## Items from a dataset
------------------------

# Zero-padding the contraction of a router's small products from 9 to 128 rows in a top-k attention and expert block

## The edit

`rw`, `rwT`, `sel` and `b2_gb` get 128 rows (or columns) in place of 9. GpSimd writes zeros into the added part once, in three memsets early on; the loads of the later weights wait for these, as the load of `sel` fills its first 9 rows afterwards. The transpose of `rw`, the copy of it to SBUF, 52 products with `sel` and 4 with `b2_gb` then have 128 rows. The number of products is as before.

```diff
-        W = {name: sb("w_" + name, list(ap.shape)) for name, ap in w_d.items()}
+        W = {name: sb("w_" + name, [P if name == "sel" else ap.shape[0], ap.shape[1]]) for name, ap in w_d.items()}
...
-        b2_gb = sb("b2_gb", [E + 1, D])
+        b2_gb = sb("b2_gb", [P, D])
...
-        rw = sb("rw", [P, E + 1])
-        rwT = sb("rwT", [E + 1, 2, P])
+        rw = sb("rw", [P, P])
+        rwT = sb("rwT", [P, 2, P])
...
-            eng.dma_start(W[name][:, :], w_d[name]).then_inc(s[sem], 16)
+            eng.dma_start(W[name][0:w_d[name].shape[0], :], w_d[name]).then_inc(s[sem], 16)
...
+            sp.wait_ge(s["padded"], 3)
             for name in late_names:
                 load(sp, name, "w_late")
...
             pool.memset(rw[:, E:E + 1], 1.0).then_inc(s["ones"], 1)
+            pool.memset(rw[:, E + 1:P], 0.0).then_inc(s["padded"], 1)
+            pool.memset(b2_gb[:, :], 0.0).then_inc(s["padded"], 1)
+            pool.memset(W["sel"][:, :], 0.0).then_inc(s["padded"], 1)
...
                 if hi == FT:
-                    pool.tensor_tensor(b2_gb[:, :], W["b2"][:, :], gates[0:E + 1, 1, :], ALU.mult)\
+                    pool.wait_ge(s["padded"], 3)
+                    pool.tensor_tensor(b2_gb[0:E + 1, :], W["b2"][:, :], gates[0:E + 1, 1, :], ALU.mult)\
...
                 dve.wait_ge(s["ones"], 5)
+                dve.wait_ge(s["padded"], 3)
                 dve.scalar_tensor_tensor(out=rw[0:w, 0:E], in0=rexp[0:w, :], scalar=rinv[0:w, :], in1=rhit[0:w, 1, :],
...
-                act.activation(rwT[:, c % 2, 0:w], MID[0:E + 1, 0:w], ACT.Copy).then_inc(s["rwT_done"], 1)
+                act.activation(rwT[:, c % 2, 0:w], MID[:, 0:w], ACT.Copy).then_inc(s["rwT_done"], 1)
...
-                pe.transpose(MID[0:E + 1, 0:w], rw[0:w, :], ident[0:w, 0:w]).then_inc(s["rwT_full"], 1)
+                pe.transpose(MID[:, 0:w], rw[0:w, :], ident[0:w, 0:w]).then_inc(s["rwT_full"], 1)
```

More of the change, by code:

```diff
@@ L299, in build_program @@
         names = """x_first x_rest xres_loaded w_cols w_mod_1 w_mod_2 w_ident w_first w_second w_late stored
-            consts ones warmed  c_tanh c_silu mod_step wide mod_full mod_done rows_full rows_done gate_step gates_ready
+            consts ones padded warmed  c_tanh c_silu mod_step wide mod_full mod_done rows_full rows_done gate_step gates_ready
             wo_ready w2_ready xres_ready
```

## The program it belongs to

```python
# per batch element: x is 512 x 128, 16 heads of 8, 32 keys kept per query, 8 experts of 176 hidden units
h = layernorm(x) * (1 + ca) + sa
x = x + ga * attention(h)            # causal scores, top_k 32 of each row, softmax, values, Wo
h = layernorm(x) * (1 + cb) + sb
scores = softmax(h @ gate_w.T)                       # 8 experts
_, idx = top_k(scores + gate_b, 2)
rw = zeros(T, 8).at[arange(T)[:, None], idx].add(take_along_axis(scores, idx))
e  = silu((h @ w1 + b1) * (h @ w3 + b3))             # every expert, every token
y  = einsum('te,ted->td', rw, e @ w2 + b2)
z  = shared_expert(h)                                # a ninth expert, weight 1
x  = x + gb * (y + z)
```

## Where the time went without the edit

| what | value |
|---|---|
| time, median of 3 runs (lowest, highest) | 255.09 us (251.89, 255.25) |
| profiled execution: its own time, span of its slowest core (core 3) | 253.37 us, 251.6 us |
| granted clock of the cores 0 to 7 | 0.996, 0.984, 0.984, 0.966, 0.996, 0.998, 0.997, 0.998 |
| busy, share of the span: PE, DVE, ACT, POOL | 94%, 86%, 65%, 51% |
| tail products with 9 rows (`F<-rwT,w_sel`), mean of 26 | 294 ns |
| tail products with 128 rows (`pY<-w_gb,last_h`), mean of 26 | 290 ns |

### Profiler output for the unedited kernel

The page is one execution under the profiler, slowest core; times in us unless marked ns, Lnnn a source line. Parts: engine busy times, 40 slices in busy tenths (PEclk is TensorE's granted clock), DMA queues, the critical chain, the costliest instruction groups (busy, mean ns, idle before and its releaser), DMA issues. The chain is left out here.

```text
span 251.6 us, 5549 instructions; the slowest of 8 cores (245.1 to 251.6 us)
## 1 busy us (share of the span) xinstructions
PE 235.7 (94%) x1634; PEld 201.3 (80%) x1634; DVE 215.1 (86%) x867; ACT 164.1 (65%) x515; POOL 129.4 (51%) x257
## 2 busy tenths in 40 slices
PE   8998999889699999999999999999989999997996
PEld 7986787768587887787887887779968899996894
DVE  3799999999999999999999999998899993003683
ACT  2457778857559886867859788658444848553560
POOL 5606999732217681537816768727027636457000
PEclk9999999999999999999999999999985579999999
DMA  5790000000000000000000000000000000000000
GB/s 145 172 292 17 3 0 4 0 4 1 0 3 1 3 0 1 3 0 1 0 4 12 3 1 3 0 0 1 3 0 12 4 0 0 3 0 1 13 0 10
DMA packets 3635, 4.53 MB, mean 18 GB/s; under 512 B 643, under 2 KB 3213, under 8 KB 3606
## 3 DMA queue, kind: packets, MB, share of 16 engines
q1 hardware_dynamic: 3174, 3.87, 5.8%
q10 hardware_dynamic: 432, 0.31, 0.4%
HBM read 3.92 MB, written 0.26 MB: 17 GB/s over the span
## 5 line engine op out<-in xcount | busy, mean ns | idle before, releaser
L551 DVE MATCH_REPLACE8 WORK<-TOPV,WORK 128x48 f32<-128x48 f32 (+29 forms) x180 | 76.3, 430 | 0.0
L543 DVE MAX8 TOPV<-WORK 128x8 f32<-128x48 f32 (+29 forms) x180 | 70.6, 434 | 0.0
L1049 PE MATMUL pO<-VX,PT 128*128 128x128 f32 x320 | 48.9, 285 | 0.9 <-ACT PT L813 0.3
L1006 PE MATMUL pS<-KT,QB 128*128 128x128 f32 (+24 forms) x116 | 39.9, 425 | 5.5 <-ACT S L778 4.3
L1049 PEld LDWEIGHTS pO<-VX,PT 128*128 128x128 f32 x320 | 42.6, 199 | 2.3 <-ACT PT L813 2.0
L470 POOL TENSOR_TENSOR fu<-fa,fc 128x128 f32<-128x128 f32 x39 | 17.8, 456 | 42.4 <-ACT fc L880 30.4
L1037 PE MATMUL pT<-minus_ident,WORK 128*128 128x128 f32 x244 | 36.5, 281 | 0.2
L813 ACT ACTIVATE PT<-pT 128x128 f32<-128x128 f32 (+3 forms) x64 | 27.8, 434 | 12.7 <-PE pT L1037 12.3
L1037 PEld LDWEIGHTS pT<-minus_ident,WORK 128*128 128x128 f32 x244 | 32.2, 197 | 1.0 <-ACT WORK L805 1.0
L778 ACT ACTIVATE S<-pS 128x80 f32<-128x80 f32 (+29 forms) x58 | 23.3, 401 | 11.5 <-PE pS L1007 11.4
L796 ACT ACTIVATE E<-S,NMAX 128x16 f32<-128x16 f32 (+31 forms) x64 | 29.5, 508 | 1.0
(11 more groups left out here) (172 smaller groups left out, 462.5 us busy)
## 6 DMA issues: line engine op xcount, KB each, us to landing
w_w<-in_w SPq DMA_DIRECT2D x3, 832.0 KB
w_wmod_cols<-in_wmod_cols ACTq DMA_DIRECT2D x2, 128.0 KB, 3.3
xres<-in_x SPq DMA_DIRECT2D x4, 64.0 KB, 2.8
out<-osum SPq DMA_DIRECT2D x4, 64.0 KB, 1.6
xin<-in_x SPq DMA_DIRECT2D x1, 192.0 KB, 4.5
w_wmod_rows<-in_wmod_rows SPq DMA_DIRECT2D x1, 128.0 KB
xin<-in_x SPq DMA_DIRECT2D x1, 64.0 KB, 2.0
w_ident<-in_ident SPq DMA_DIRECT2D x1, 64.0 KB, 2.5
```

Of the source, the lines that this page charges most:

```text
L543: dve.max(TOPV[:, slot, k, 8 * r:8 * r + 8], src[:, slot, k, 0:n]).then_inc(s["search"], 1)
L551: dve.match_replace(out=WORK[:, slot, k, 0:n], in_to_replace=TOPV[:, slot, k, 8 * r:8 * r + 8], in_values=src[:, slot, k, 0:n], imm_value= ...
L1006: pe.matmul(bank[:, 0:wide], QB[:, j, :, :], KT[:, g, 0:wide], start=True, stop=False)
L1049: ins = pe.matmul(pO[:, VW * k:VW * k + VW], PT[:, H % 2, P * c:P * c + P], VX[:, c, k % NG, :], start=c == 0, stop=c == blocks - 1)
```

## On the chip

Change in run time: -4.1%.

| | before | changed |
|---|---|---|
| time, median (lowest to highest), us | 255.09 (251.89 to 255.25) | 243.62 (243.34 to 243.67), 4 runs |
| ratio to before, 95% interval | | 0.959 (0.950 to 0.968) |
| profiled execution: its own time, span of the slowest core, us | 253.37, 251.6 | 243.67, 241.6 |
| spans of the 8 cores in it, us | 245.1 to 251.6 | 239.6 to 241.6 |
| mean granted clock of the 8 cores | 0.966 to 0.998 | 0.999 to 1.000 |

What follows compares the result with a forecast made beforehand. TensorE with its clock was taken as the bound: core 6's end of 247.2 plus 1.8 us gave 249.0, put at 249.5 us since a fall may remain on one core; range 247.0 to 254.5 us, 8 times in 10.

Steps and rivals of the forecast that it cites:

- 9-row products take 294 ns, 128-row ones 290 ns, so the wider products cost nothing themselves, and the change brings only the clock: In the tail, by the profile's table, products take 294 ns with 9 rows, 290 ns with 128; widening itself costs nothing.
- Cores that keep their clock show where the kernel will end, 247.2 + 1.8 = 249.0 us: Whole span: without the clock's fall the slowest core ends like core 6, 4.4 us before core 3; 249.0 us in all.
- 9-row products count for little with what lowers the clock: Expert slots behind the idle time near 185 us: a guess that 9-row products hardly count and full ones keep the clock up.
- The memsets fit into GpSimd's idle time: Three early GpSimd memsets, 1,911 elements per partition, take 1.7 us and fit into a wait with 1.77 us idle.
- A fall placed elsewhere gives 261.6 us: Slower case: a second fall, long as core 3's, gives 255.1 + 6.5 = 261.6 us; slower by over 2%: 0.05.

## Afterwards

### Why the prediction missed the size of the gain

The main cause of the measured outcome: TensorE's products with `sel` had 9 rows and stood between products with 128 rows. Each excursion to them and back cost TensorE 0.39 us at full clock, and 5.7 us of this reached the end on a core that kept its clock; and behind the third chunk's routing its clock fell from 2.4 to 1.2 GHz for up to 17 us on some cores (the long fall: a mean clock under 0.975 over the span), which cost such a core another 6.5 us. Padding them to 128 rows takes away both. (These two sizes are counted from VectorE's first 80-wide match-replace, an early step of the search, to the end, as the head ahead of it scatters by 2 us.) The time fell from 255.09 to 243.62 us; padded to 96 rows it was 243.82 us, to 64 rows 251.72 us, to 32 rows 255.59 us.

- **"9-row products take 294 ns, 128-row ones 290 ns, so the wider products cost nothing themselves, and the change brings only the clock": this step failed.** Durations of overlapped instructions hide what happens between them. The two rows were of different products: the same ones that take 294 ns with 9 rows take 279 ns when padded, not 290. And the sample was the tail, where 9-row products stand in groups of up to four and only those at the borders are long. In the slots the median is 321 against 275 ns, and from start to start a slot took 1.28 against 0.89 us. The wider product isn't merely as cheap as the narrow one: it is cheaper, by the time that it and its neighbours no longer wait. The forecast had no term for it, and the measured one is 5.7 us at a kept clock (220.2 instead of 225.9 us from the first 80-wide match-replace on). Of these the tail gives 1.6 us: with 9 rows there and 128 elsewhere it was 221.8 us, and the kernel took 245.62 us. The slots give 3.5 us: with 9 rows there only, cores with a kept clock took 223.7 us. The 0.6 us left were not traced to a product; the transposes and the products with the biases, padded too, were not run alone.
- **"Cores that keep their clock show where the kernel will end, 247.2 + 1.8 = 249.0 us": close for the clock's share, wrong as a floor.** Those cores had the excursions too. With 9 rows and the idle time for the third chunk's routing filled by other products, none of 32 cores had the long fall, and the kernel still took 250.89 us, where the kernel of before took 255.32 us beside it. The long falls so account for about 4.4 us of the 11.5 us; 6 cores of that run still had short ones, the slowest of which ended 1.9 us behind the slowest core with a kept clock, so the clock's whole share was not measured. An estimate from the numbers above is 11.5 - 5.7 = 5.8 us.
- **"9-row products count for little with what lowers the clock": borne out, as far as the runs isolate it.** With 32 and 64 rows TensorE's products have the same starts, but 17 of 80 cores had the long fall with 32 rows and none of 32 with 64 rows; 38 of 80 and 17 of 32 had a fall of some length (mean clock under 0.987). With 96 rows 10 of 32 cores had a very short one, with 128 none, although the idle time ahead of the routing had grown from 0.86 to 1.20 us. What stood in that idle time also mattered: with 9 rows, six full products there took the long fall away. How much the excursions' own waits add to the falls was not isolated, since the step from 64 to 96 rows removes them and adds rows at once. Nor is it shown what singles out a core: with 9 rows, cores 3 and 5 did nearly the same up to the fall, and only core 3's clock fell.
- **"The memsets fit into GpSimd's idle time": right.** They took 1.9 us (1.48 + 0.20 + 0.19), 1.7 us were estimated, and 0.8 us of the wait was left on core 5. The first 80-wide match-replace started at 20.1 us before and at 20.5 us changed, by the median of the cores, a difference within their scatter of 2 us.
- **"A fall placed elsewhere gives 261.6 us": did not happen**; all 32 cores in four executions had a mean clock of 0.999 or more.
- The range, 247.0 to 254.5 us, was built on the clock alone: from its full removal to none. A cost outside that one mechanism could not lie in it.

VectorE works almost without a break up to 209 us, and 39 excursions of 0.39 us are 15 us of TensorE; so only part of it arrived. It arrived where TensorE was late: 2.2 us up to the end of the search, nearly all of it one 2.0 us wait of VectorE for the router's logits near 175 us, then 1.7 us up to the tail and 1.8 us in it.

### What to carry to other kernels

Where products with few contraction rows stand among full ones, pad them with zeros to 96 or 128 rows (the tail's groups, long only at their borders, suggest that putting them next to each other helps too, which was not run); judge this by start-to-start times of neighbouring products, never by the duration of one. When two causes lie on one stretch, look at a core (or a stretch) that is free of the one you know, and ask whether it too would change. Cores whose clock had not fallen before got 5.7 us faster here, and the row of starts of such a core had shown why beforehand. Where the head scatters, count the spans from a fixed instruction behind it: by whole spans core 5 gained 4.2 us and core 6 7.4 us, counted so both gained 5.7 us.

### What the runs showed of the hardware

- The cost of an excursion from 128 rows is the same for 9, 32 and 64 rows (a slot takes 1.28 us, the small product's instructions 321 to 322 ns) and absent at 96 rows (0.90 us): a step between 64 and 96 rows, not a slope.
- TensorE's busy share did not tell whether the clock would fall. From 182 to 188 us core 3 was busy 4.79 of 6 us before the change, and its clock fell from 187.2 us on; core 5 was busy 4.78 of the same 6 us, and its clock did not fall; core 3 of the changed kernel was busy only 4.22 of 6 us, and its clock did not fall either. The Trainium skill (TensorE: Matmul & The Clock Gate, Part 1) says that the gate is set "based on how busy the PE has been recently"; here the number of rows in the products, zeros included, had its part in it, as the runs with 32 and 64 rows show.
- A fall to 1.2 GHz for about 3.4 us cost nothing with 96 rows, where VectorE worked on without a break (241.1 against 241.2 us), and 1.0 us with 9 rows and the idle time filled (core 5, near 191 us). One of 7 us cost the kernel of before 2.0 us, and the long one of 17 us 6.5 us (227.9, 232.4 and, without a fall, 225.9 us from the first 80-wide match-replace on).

------------------------

## ACTIVITY
Check every line of the entries above, and copy those that carry the string "themselves".

## WRITTEN SOLUTION
- 9-row products take 294 ns, 128-row ones 290 ns, so the wider products cost nothing themselves, and the change brings only the clock: In the tail, by the profile's table, products take 294 ns with 9 rows, 290 ns with 128; widening itself costs nothing.
- **"9-row products take 294 ns, 128-row ones 290 ns, so the wider products cost nothing themselves, and the change brings only the clock": this step failed.** Durations of overlapped instructions hide what happens between them. The two rows were of different products: the same ones that take 294 ns with 9 rows take 279 ns when padded, not 290. And the sample was the tail, where 9-row products stand in groups of up to four and only those at the borders are long. In the slots the median is 321 against 275 ns, and from start to start a slot took 1.28 against 0.89 us. The wider product isn't merely as cheap as the narrow one: it is cheaper, by the time that it and its neighbours no longer wait. The forecast had no term for it, and the measured one is 5.7 us at a kept clock (220.2 instead of 225.9 us from the first 80-wide match-replace on). Of these the tail gives 1.6 us: with 9 rows there and 128 elsewhere it was 221.8 us, and the kernel took 245.62 us. The slots give 3.5 us: with 9 rows there only, cores with a kept clock took 223.7 us. The 0.6 us left were not traced to a product; the transposes and the products with the biases, padded too, were not run alone.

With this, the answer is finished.